Avoid / Minimize the Effects of Employee Litigation

Avoid / Minimize the Effects of Employee Litigation

The cost of defending a company against an employee lawsuit can be damaging to a large company and can cripple a small business. Liability insurance can offset some of the potential cost, but employee lawsuits – and judgments that result – can still be incredibly expensive. And that cost also includes the effect on employee morale, productivity, and the overall health and operation of a business. Avoiding situations that could cause employees to file suit against your company is not only smart – it's also good business.

The best way to minimize the possibility of employee litigation is to be proactive. Make sure your employee policies and employment practices eliminate opportunities for conflict, make sure you establish practices to document interactions with employees, and resolve disputes long before litigation could occur.

Sound simple? Let's take a closer look at what you can do; here's the basic process:

  • Identify potential problem areas. Review your hiring, promotion, disciplinary, and termination processes and procedures. Consider having an attorney review your policies as well as your employee handbook (and if you don't have an employee handbook, consider creating one so you can document your employee relations procedures.) Pay special attention to any process or procedure – or lack thereof – that could lead to claims of discrimination or harassment.
  • Make necessary changes to your policies. Once you've reviewed your policies, make changes that are necessary to ensure compliance with employment law. Then document the changes you make, train employees where necessary, and make sure everyone understands the requirements and expectations going forward.
  • Take the next step; focus on prevention. Policies and practices are a great start, but don't stop there. Look for ways to set up conflict management systems, make it easier for employees to let you know if problems exist, and constantly audit your systems and practices to ensure all employees follow your guidelines.

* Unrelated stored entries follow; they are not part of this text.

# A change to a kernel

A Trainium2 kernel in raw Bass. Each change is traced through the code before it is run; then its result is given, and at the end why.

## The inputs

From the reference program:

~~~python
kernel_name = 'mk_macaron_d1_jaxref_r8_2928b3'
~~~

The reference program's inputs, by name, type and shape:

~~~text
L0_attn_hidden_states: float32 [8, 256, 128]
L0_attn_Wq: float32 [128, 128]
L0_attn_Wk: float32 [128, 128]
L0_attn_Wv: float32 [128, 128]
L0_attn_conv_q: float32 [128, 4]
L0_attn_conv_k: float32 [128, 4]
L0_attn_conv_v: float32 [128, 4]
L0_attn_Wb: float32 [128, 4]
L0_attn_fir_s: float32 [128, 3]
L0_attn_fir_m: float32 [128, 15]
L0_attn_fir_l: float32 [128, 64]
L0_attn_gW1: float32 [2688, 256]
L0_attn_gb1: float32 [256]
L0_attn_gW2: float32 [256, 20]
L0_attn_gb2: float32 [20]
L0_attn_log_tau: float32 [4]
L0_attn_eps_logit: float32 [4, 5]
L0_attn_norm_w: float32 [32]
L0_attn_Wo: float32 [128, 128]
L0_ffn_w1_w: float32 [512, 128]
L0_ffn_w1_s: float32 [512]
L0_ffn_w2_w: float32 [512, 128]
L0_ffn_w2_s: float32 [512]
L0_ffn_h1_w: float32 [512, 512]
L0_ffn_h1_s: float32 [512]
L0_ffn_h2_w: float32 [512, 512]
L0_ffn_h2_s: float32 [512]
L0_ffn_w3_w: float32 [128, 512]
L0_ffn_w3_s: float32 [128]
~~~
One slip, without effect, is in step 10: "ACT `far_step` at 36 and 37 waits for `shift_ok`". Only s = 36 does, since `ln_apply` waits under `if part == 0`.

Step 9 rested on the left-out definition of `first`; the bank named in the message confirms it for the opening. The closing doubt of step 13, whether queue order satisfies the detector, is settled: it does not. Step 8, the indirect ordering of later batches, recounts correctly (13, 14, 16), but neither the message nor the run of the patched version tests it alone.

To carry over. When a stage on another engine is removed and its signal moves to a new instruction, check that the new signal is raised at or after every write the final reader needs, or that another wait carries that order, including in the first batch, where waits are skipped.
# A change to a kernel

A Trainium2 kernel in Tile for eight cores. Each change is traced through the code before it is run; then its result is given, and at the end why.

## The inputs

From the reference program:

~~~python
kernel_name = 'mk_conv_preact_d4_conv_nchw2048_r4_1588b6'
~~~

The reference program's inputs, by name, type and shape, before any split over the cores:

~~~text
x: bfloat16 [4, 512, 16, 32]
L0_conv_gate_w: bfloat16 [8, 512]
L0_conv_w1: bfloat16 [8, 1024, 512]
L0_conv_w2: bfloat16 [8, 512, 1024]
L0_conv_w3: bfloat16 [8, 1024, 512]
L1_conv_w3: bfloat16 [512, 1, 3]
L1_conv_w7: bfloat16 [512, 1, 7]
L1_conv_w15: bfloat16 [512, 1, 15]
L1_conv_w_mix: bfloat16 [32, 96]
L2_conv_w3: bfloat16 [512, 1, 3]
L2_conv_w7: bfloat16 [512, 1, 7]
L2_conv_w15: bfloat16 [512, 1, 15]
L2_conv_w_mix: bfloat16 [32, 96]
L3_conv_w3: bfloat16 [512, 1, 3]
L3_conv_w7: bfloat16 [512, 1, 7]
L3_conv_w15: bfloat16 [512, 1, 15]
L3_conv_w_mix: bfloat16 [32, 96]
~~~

The key is to understand all of your legal responsibilities as an employer. For example, firing or otherwise disciplining an employee who is called for jury duty or who serves in the military or reserves is illegal. It is also illegal to retaliate against employees who claim harassment or discrimination or to deny long-term employees commissions or bonuses by terminating them before those benefits are vested.

If you have questions or concerns, always seek the advice of a lawyer. You may not need to engage the lawyer to actually handle the issue, but you could benefit from experienced guidance and counsel. Especially seek input if you are in a position to seriously discipline or terminate an employee in a "protected class," like an employee over the age of fifty, a member of a minority, or an employee with a disability. Seek legal advice even if you plan to take an action that impacts a large number of people and you will apply that action evenly and fairly to all; large-scale actions (like layoffs or mandatory early retirement) can still be a source of litigation even if you apply those actions to a large group of diverse employees.

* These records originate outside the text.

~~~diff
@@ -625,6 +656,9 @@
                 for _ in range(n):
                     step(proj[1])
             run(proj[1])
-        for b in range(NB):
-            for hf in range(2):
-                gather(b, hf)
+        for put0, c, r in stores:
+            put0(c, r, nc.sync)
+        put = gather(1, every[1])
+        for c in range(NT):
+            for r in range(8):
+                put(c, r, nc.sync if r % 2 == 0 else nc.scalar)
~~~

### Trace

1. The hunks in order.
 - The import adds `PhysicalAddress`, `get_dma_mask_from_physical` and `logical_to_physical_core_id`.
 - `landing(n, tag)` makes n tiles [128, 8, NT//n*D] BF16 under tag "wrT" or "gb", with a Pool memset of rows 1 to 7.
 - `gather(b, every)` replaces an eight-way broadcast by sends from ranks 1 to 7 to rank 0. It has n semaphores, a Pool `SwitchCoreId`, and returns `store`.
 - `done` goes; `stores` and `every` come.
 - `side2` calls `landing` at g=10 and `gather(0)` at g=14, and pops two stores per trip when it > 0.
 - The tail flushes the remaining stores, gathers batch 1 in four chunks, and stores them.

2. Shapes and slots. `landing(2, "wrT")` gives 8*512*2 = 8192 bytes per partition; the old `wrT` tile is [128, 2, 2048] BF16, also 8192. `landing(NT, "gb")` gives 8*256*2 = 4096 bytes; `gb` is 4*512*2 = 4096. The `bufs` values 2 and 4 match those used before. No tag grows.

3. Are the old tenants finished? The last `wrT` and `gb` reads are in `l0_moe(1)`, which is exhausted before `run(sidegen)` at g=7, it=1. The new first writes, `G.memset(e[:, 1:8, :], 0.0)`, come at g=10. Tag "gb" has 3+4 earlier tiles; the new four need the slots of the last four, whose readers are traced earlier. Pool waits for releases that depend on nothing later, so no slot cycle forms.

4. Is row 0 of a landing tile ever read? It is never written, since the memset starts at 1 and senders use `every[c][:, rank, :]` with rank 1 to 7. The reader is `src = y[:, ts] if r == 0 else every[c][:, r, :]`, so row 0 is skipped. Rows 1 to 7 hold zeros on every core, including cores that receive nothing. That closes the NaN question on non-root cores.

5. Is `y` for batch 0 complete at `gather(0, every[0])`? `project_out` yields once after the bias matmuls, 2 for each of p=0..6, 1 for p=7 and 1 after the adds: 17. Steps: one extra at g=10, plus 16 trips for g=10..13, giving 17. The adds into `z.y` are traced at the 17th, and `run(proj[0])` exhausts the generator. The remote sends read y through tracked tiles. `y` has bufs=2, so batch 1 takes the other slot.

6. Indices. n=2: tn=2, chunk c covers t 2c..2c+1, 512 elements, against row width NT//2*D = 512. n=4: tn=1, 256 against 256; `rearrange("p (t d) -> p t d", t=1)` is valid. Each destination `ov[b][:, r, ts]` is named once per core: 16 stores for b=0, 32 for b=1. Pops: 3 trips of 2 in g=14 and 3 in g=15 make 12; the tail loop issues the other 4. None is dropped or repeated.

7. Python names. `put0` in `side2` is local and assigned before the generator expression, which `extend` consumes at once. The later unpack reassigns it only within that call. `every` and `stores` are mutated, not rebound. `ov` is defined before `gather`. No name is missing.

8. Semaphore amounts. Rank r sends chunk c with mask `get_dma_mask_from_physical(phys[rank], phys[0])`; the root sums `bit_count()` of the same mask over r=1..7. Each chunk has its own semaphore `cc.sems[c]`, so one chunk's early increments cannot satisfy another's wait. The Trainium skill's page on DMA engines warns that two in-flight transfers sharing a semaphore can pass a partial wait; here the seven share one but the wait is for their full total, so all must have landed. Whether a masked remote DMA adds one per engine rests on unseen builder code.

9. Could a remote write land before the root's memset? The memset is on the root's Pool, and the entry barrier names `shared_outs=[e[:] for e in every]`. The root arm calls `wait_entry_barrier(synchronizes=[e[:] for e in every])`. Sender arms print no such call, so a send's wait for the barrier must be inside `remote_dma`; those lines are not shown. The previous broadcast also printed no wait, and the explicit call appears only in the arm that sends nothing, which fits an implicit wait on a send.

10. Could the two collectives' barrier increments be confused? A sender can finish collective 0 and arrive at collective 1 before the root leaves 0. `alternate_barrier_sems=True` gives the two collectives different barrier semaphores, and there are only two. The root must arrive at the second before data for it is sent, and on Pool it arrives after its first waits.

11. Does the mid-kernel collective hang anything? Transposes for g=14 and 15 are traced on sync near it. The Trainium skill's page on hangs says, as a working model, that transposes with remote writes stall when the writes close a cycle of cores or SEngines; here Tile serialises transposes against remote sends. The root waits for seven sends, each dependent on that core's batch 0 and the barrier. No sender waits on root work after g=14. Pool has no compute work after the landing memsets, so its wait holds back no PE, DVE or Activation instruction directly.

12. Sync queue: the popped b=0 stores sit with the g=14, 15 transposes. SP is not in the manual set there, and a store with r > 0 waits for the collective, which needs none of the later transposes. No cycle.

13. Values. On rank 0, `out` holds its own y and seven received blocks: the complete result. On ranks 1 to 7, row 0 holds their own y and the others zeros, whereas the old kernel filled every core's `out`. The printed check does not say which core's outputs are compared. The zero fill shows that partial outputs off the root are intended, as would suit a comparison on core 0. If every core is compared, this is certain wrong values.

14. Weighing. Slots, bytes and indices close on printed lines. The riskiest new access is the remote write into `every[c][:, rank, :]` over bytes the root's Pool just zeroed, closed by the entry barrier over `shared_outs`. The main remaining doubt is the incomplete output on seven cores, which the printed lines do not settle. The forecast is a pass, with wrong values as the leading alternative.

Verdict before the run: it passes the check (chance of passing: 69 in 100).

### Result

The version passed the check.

  • Be familiar with employment laws in your state. Federal laws vary from state laws. Also stay on top of changes and new legislation. If you can't stay on top of the legal situation, consult with a lawyer regularly to find out what you need to know to stay up-to-date.
  • For free advice, contact the Department of Labor. Your local Department of Labor office will provide free advice and guidance about your wage and benefits practices.
  • Have your policies and procedures reviewed by an experienced attorney. Send along all employee manuals, handbooks, and guides. Conduct a regular review to ensure your documents are up to date and reflect any changes in law.
  • Use appropriate applications for employment, employment contracts, and agreements. Document your processes, and make sure employees understand their responsibilities, including the areas of non-disclosure and non-competition.
  • Conduct regularly-scheduled performance reviews, and make them as accurate and complete as possible. It is difficult to defend firing an employee for poor performance when his or her last evaluation indicates acceptable (or better) performance.
  • Make job offers in writing, and specify the terms and conditions of employment. Providing (and keeping) written documentation helps ensure there are no misunderstandings later.

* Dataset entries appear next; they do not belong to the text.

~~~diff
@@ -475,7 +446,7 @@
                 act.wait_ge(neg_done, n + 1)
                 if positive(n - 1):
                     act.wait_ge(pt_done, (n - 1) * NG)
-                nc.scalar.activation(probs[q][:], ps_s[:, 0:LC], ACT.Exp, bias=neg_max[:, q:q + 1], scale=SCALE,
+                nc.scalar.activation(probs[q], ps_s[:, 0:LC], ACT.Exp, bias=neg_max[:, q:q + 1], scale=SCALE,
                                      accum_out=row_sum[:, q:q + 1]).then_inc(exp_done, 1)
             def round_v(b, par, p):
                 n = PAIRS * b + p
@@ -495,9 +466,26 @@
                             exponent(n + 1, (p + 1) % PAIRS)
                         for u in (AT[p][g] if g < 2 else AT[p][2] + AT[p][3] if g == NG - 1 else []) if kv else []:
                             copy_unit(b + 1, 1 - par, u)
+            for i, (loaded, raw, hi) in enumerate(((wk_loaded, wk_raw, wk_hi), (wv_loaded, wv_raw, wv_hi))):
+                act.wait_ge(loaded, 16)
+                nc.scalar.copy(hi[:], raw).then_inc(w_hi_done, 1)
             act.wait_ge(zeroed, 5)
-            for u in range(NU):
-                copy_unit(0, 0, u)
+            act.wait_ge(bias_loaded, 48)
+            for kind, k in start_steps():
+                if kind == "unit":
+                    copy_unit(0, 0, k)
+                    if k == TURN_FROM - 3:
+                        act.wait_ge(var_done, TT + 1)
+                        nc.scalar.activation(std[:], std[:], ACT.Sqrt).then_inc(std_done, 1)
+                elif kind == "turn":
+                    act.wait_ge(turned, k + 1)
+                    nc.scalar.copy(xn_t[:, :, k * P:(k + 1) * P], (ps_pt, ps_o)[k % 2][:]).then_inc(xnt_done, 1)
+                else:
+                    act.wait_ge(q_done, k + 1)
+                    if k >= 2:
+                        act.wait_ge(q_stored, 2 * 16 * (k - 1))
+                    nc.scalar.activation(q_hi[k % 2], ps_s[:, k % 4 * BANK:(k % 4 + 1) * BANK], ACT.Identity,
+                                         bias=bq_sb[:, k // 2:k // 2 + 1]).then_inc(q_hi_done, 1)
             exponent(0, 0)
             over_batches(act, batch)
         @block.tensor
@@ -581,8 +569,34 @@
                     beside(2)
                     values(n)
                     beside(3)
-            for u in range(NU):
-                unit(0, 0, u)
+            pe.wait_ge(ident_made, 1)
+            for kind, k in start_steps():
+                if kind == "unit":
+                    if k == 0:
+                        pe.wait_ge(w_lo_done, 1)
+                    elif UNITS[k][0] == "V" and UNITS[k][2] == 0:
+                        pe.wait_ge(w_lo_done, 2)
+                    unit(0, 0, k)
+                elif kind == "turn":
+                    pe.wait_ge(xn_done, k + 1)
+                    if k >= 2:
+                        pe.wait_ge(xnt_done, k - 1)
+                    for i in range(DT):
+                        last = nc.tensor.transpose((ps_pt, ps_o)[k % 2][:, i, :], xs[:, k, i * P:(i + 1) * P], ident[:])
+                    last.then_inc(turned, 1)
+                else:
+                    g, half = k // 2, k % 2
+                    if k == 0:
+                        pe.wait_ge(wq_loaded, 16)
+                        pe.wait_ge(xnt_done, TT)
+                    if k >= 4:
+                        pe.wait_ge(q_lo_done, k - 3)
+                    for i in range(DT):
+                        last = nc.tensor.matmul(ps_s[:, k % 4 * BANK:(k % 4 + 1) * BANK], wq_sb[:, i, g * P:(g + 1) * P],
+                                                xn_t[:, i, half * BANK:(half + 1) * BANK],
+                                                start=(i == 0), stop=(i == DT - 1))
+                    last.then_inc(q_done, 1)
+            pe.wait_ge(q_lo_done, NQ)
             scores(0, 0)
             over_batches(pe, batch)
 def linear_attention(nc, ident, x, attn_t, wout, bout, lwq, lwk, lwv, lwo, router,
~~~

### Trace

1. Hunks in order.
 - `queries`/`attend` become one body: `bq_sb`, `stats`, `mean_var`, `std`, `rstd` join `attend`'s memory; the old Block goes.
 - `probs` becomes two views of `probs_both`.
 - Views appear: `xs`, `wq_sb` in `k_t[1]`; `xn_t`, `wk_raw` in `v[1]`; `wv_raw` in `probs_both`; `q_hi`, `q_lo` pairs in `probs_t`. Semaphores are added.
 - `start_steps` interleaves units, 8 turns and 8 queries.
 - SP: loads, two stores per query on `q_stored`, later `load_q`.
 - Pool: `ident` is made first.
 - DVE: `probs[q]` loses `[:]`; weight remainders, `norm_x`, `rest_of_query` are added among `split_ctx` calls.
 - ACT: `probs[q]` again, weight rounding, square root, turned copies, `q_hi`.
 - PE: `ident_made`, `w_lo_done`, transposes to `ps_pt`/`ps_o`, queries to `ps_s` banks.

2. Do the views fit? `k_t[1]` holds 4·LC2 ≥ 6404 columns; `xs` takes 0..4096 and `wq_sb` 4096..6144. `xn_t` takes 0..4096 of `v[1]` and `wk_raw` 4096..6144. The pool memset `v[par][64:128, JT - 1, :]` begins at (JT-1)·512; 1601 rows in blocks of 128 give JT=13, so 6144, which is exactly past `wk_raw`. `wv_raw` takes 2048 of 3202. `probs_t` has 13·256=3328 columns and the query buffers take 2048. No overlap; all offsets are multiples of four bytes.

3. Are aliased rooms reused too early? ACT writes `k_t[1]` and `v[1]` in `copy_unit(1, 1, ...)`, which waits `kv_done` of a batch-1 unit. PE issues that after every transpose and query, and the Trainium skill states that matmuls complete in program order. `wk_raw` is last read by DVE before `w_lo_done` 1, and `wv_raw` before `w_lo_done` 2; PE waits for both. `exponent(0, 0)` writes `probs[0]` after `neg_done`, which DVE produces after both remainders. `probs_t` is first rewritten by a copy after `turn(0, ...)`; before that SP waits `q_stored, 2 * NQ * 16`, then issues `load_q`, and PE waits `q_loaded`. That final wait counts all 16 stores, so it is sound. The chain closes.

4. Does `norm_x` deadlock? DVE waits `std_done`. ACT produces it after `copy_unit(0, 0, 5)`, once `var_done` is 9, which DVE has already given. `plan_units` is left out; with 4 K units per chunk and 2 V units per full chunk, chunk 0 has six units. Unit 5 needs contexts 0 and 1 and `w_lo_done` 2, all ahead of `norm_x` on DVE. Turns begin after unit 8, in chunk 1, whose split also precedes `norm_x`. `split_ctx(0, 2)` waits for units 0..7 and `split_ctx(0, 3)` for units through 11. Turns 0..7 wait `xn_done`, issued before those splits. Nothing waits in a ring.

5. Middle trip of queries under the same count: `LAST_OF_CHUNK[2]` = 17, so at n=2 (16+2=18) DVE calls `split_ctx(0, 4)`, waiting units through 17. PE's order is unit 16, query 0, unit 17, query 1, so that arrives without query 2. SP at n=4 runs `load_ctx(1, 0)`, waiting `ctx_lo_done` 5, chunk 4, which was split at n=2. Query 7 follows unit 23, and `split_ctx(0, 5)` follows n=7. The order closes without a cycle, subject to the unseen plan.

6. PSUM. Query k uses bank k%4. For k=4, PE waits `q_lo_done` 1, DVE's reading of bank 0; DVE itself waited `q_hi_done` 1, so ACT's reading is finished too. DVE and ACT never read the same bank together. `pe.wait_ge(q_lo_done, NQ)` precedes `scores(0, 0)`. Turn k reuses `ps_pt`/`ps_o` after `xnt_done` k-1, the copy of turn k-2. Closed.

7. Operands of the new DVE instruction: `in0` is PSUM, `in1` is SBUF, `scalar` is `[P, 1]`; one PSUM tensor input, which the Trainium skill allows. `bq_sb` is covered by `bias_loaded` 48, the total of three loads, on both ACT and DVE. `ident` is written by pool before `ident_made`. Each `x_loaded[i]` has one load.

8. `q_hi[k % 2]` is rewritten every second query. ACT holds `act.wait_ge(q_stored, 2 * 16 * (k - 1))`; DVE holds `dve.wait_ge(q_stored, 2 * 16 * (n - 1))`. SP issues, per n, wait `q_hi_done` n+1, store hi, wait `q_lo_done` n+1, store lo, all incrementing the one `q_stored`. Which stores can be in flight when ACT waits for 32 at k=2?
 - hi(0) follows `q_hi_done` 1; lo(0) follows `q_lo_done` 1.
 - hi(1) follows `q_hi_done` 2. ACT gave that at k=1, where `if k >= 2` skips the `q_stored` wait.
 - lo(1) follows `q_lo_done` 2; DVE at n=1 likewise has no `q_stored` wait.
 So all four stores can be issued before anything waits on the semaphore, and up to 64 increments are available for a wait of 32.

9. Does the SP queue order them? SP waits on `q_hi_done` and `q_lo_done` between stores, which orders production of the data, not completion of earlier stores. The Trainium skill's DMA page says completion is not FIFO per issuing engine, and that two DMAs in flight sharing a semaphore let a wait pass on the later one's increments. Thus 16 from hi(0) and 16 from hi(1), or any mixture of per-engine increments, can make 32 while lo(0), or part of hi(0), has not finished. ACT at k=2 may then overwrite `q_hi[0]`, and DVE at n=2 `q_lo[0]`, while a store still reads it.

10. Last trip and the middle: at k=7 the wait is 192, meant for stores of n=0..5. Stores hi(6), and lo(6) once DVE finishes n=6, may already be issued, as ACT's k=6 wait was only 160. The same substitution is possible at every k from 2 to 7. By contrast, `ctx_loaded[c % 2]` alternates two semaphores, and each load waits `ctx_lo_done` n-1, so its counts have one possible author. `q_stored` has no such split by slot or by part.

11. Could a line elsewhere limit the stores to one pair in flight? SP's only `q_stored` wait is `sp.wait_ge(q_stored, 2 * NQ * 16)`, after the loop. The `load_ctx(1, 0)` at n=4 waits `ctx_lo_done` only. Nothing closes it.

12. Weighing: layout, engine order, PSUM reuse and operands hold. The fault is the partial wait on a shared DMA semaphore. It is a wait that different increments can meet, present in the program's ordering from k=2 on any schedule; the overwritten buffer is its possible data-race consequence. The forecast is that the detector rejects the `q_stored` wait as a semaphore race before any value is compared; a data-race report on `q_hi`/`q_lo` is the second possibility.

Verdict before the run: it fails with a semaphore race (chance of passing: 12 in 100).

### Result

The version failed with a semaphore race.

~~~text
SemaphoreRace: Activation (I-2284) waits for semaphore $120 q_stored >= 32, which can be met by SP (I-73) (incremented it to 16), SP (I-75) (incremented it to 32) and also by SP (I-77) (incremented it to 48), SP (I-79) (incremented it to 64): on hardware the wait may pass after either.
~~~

In spite of your best efforts, an employee may still file a discrimination, harassment, or employment law violation claim against you. If that occurs, take action:

  • Contact your lawyer immediately. Fully describe the situation, provide all relevant documentation, and take the action recommended. Especially ensure that you respond in a timely manner to all requests for information or to court orders.
  • Do not retaliate, and make sure other employees also do not retaliate. Employees have the right to file claims, and they are protected from retaliation as a result of filing claims. Act professionally at all times.
  • Follow the advice of your lawyer, and stick to your principles if you are in the right. Settling in order to avoid litigation may help in the short term, but it can also create a long-term problem for your company.
  • If you're wrong, settle quickly. Then fix the problem that caused the complaint: Incomplete policies, poor training, or a problem employee. Make sure the situation does not occur again in the future.